Brighter career prospects
Being able to read and write enhances the promise of a brighter future and financial security. Literacy fuels the pursuit of education, which is a prerequisite if one has to make a mark in society and bring about a revolution.

Boosts confidence and creates better self-image 
The ability to read and write instills confidence in people. The very act of being able to understand the written word and express oneself in writing is empowering, both socially and psychologically.

Increases social and political awareness  
Literacy is one of the key cornerstones of a society that is conscious of its strengths and limitations and mindful of important happenings in the nation and the world. This enhances the public sense of social responsibility, powered by greater awareness.
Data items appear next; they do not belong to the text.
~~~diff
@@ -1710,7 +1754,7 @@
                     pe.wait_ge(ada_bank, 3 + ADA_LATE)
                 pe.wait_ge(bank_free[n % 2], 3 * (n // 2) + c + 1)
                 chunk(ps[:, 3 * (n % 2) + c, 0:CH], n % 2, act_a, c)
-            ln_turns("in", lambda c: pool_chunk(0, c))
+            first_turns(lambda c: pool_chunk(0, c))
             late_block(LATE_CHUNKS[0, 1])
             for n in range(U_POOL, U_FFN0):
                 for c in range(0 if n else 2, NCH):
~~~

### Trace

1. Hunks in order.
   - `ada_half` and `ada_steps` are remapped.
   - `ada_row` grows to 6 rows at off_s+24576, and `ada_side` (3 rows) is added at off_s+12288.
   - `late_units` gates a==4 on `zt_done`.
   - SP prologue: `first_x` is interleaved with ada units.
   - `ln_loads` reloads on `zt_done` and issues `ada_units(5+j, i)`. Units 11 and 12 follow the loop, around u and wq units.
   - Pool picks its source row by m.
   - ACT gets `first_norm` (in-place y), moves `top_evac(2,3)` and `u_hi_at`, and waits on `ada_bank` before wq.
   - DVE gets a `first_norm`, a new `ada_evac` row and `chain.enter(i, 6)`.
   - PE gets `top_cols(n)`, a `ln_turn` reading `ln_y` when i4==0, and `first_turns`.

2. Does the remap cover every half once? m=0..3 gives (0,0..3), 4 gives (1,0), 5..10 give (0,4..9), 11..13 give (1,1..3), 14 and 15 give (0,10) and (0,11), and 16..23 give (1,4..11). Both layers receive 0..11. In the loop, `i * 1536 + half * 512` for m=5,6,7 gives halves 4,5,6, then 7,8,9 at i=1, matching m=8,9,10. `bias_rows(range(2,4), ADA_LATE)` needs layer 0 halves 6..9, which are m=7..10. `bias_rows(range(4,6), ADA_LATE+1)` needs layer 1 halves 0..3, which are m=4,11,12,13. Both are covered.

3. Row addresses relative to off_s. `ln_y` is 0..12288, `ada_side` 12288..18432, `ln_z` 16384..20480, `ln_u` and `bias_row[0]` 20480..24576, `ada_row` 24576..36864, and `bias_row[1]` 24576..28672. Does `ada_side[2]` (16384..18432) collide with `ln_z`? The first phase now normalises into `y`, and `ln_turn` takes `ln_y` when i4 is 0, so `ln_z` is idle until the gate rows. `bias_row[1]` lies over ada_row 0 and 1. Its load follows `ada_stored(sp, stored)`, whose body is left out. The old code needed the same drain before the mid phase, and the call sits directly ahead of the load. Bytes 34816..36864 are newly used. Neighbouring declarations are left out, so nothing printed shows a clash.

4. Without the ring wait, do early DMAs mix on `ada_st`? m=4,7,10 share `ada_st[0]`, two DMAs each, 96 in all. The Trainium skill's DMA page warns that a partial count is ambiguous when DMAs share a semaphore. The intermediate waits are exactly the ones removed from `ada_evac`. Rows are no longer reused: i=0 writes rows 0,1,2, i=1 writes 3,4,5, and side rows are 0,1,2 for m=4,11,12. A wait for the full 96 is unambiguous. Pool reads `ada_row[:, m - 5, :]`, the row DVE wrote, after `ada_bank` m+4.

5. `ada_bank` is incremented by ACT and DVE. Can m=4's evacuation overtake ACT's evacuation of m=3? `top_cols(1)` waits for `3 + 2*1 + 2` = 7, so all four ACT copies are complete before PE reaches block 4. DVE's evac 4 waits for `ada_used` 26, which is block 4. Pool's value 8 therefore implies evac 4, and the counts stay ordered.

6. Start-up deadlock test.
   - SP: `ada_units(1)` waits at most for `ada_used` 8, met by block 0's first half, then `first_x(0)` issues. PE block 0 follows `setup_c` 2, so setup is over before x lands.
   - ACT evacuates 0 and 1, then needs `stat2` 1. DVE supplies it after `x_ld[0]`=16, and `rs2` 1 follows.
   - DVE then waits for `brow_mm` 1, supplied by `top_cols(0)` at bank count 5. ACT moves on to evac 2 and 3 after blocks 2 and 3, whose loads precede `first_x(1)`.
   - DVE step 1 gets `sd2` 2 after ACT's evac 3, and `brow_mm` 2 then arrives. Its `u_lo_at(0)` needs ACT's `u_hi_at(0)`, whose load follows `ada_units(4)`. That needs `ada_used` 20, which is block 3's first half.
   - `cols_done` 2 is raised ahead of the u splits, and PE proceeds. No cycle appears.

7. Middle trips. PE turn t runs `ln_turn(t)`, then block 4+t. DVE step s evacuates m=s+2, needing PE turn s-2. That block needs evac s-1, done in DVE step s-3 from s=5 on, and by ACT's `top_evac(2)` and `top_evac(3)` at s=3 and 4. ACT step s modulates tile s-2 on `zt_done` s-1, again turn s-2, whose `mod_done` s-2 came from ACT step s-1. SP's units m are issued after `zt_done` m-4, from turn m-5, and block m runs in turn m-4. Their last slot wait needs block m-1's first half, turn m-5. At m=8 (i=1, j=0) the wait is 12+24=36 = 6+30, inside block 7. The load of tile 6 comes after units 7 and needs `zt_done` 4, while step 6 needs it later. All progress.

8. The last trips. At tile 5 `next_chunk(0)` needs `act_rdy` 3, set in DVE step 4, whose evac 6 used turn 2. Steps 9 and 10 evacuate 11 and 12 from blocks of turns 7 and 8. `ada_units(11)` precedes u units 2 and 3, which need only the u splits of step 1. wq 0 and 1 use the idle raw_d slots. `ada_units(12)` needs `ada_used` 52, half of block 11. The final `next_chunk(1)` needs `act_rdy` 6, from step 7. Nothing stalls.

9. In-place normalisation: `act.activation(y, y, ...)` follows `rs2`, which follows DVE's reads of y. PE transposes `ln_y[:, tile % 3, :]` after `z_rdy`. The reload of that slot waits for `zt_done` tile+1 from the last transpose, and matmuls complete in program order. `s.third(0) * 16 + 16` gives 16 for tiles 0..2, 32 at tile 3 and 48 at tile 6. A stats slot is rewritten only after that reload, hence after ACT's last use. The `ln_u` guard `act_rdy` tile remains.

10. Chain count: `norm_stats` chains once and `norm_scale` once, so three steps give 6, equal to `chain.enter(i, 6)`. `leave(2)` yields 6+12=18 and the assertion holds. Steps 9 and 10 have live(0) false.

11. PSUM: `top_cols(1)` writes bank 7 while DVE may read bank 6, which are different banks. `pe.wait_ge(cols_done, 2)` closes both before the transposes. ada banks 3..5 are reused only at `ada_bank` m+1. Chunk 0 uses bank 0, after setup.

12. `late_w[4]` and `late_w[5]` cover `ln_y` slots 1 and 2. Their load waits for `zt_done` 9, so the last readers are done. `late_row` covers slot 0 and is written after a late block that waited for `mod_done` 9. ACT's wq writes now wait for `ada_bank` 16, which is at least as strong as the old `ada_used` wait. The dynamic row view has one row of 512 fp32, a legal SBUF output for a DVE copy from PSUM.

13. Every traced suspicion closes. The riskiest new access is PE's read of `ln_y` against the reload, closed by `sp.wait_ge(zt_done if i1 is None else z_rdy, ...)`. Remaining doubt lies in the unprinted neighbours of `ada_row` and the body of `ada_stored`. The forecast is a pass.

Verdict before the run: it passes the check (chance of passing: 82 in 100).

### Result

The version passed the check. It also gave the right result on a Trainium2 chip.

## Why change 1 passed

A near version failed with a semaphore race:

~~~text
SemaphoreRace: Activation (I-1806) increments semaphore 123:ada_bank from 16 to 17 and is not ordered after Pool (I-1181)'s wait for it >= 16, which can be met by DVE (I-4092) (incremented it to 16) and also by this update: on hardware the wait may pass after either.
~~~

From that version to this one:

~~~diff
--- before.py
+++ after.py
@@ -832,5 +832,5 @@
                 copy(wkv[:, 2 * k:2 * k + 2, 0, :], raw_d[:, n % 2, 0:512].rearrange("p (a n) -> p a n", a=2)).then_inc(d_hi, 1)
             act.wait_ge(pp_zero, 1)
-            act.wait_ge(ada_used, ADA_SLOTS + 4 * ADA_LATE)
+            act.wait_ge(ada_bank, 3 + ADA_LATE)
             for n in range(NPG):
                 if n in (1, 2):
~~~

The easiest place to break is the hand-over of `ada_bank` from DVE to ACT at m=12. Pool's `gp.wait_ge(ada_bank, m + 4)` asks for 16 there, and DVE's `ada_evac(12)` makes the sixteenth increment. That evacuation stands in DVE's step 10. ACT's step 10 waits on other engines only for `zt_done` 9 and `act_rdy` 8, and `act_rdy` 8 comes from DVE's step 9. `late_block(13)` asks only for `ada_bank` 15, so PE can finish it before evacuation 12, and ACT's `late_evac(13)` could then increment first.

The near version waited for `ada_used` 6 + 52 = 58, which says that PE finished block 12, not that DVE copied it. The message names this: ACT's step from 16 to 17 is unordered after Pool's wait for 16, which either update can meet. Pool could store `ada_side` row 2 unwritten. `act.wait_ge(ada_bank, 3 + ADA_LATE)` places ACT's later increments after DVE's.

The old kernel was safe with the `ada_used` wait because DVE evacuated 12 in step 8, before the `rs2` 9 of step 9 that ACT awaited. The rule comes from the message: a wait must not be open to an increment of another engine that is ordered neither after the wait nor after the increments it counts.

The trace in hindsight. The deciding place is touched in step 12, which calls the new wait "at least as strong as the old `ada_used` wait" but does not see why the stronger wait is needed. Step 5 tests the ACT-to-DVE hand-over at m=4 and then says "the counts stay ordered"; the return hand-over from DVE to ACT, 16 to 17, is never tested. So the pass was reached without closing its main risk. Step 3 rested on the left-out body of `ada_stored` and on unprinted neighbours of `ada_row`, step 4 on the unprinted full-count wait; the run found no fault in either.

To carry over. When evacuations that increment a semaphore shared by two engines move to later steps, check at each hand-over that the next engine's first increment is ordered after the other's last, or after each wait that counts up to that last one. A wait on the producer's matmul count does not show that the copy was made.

Helps in discovering the joy of books, new worlds and new ideas 
Perhaps the most magical part about being able to read and write is the pleasure of being able to become lost in books. Discovering new worlds, ideas, stories and philosophies expands one’s worldview and makes them appreciate the staggering diversity of thought and culture in the world.

A keystone to nation-building and economic progress 
Literate, well-educated adults make it possible for a country to reach the summit of economic progress. This kind of development is inclusive, with equal growth opportunities for people from different socioeconomic backgrounds. Literacy can also help combat gender inequality – a major concern that needs to be addressed throughout the world.

Let’s come together to educate the children of India. While this would help them in their personal growth, it will also take the country towards positive development. Donate for education in India today to support the cause.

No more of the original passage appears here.